Using the data that follows, state the number of lines holding the word "transpose", and give no other output.

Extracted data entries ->
•••
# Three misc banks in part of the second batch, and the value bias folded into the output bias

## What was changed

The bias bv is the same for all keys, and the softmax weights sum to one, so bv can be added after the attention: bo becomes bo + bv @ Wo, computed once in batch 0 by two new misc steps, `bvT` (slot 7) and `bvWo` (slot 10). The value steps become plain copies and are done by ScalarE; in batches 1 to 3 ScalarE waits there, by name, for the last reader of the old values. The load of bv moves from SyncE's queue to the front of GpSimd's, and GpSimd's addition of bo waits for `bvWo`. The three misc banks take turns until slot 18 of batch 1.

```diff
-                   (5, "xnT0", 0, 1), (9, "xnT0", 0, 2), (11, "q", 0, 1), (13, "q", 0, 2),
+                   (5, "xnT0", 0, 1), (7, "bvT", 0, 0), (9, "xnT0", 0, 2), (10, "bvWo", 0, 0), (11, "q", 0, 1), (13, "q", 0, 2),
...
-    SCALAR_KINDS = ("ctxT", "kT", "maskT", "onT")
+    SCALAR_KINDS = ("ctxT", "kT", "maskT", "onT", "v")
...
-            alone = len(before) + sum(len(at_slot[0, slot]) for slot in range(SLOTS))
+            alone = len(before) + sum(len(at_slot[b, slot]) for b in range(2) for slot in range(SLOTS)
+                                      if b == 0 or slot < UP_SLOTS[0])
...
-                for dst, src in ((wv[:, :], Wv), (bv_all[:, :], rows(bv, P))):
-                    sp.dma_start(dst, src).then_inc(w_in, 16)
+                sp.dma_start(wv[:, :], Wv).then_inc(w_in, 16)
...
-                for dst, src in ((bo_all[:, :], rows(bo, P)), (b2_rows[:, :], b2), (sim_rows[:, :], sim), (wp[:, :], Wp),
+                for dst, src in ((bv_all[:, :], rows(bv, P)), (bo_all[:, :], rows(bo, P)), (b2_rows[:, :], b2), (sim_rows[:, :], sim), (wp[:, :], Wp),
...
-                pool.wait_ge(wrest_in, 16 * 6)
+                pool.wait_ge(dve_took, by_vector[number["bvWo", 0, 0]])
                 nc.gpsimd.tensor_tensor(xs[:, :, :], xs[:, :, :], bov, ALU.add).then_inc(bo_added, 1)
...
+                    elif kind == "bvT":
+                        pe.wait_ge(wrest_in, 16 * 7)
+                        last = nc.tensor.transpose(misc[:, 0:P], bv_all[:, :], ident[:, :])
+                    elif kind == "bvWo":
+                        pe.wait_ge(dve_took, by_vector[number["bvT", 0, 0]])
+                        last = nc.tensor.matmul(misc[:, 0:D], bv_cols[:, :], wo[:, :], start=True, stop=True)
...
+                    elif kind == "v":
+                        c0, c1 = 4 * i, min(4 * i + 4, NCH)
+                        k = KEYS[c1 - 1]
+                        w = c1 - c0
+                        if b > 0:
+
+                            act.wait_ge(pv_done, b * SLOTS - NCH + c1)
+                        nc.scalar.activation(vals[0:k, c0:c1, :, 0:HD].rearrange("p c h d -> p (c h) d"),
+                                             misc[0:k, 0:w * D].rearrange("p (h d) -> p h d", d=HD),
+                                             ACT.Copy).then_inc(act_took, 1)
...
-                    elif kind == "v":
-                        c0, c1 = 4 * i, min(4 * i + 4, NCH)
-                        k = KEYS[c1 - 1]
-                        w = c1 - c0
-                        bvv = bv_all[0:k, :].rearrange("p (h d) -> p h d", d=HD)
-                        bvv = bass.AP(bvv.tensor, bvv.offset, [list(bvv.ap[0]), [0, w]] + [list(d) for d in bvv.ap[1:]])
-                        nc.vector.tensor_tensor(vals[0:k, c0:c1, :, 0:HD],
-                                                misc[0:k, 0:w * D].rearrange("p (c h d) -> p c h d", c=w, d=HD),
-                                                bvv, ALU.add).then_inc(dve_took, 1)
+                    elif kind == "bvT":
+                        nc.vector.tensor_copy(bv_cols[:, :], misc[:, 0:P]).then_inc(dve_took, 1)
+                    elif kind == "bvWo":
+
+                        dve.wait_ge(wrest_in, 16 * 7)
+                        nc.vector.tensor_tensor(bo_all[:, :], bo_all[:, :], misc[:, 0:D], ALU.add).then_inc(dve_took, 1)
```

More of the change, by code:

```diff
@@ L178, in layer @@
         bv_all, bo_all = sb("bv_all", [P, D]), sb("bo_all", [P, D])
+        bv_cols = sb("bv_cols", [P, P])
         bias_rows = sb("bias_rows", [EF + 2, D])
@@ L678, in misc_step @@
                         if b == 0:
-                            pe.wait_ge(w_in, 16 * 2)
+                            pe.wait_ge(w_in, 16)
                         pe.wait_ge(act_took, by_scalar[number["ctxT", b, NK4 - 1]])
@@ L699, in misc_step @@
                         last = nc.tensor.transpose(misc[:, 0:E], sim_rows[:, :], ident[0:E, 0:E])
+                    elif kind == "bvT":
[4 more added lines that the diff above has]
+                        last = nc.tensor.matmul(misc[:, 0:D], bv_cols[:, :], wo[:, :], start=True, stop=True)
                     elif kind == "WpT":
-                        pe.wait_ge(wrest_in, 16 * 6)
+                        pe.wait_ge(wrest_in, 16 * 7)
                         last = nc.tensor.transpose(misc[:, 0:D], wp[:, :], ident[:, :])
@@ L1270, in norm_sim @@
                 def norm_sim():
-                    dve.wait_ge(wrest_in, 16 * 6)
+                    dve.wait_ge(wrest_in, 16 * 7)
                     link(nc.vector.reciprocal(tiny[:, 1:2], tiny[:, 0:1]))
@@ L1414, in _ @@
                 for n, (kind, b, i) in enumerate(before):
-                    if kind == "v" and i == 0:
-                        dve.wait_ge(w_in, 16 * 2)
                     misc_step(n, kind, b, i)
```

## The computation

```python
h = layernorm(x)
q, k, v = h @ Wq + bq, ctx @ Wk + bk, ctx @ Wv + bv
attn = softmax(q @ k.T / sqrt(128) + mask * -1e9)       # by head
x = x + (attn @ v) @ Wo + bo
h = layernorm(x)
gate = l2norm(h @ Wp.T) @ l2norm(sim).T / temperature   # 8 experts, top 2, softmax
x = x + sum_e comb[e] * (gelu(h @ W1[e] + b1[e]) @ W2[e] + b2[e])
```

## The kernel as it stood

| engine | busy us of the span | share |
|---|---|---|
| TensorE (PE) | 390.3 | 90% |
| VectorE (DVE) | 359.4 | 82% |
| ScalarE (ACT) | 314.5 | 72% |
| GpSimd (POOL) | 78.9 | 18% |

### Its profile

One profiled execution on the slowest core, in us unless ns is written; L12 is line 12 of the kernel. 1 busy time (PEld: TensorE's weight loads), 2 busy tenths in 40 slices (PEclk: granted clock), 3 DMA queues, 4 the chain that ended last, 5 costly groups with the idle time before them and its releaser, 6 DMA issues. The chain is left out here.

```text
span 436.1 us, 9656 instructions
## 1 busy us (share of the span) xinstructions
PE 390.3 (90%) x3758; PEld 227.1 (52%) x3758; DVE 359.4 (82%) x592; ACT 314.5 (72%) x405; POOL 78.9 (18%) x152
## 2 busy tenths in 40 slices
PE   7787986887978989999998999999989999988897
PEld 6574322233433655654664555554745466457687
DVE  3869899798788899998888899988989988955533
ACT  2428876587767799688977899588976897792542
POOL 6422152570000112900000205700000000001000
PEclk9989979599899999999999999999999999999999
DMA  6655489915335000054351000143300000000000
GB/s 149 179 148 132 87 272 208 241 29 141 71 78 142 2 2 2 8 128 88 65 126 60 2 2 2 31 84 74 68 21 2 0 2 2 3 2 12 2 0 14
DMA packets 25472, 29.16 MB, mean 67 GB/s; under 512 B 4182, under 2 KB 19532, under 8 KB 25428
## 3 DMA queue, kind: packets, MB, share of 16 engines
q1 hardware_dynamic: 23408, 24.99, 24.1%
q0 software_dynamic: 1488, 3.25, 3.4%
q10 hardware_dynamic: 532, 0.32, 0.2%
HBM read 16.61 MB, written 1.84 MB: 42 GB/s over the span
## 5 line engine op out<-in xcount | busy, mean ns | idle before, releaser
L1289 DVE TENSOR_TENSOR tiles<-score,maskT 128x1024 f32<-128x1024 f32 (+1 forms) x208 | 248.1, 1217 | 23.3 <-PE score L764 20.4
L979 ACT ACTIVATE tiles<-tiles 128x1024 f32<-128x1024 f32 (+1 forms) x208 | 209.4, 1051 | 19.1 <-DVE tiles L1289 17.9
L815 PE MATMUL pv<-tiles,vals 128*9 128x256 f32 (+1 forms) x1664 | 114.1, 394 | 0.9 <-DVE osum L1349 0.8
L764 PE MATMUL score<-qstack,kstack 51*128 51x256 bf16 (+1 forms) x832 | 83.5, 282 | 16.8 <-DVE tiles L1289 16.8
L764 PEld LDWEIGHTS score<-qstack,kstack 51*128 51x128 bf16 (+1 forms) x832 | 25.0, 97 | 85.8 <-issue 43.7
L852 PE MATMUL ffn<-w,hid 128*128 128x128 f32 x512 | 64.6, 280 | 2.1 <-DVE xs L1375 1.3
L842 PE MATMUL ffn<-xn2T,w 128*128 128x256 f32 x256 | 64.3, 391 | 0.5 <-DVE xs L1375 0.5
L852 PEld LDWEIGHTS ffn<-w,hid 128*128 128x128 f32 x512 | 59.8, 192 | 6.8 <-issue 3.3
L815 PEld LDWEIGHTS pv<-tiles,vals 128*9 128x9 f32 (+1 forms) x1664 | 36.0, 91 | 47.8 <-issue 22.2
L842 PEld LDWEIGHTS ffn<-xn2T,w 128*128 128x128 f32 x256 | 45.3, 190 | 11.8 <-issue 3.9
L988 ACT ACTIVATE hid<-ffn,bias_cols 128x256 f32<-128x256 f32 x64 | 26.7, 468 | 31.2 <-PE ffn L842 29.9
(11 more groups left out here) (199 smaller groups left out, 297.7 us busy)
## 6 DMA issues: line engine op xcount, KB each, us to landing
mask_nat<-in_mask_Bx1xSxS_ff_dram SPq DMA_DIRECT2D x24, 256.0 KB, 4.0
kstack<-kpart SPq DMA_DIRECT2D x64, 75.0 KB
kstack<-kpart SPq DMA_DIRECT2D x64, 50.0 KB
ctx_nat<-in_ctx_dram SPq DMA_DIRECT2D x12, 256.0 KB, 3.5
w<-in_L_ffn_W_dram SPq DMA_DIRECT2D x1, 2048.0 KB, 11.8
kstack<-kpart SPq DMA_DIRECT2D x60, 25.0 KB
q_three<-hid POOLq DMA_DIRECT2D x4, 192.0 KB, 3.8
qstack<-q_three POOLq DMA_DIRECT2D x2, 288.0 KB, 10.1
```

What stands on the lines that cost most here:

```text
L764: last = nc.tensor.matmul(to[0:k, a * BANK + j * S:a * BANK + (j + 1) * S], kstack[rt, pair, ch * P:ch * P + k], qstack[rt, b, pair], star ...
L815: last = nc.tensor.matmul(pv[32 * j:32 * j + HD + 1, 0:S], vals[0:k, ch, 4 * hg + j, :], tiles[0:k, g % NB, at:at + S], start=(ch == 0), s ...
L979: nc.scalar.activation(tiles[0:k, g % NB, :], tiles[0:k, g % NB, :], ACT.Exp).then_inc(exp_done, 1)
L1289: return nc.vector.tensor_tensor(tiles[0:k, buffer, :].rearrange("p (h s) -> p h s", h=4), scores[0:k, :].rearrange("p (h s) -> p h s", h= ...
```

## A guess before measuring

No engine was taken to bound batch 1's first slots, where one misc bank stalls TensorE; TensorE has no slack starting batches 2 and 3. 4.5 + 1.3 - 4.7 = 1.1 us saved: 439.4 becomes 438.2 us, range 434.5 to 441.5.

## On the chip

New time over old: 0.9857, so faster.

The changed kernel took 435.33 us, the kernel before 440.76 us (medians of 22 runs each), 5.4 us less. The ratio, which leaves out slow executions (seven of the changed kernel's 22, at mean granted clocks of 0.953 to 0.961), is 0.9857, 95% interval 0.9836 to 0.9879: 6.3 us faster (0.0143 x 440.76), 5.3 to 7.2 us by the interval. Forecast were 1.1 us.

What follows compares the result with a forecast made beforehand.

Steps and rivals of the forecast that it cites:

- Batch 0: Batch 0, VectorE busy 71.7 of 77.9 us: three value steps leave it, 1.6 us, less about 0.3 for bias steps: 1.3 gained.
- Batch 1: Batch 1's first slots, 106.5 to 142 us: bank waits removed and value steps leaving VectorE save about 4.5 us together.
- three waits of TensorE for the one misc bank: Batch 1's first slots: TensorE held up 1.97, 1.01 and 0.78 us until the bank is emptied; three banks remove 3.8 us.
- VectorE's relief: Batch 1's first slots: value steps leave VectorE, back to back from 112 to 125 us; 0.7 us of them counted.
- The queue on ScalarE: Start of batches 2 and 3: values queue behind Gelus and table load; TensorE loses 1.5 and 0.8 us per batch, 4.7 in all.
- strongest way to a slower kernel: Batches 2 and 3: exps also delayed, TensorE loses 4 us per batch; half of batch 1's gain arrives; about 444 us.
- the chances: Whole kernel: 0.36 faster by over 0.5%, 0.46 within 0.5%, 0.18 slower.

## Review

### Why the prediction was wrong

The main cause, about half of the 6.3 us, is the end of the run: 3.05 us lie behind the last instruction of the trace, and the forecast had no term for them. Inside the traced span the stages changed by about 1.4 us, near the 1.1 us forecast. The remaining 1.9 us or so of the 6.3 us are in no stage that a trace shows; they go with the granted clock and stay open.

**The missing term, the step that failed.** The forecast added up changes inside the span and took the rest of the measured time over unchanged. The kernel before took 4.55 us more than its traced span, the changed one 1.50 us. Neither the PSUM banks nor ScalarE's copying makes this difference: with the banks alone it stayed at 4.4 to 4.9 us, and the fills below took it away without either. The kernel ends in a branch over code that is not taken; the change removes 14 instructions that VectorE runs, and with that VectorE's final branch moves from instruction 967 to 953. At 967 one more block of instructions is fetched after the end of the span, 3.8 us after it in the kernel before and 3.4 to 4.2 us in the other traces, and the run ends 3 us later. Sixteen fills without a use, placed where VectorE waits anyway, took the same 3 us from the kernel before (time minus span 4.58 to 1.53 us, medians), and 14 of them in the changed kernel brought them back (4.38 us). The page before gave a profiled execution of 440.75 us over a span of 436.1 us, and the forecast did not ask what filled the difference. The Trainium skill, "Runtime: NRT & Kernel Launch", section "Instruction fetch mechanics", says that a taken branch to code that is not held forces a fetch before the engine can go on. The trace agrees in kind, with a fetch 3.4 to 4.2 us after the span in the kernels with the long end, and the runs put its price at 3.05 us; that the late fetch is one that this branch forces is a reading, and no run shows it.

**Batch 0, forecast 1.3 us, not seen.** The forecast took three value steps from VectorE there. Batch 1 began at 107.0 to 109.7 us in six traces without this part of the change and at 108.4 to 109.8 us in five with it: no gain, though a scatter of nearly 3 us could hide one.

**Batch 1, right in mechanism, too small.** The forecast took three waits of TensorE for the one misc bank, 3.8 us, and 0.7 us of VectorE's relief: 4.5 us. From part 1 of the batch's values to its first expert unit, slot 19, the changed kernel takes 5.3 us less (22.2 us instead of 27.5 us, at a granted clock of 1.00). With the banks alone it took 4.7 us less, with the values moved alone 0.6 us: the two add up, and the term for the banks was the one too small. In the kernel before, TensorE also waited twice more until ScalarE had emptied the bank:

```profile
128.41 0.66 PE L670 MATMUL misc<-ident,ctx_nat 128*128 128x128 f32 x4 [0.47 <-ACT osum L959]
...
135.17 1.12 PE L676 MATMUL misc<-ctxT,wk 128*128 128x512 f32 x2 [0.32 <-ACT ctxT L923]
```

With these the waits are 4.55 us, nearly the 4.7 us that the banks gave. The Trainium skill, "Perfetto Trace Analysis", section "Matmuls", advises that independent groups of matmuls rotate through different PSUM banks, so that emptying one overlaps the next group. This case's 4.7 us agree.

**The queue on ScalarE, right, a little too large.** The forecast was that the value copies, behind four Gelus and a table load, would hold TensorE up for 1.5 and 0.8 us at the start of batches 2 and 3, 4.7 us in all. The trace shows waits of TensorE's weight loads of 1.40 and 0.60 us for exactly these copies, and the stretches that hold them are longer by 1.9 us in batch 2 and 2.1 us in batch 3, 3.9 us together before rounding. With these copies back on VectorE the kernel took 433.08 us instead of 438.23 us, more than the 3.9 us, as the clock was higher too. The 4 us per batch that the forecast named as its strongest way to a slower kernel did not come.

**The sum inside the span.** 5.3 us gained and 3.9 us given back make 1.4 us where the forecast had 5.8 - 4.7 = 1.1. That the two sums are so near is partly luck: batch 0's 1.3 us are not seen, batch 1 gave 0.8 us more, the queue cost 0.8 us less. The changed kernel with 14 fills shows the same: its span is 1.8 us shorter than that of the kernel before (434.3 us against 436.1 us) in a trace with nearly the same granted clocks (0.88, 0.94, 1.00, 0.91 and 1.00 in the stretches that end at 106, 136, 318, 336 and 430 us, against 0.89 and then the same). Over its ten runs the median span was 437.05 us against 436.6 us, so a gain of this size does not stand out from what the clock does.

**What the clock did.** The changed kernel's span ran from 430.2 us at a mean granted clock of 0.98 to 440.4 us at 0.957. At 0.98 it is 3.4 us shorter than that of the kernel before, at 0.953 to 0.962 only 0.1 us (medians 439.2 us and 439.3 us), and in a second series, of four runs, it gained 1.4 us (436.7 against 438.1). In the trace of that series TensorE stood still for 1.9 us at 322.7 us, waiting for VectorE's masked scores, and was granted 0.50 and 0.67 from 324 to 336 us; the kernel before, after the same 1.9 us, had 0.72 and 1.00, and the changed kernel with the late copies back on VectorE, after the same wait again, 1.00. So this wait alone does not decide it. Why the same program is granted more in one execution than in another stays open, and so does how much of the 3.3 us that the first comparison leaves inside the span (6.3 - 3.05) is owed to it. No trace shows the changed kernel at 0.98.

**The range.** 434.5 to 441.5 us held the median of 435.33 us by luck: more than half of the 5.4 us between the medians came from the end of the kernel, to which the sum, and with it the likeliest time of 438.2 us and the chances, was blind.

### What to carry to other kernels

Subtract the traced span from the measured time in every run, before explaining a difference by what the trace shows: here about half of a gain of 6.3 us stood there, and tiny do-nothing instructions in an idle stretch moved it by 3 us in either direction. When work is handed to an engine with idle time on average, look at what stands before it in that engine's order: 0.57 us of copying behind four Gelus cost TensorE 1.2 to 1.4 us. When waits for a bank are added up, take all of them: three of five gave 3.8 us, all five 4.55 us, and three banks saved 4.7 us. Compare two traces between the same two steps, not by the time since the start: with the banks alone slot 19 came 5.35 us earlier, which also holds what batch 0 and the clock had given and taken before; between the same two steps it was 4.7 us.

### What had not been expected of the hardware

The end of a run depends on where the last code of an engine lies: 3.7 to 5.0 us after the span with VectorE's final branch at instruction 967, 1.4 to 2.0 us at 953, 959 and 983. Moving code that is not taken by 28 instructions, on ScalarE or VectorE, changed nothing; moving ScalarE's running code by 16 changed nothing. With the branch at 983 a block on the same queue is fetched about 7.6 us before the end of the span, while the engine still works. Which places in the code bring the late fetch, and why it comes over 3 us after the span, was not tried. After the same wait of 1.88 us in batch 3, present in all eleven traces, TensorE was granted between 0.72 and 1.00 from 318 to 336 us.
•••
RESPONSE TO THIS TASK -> 3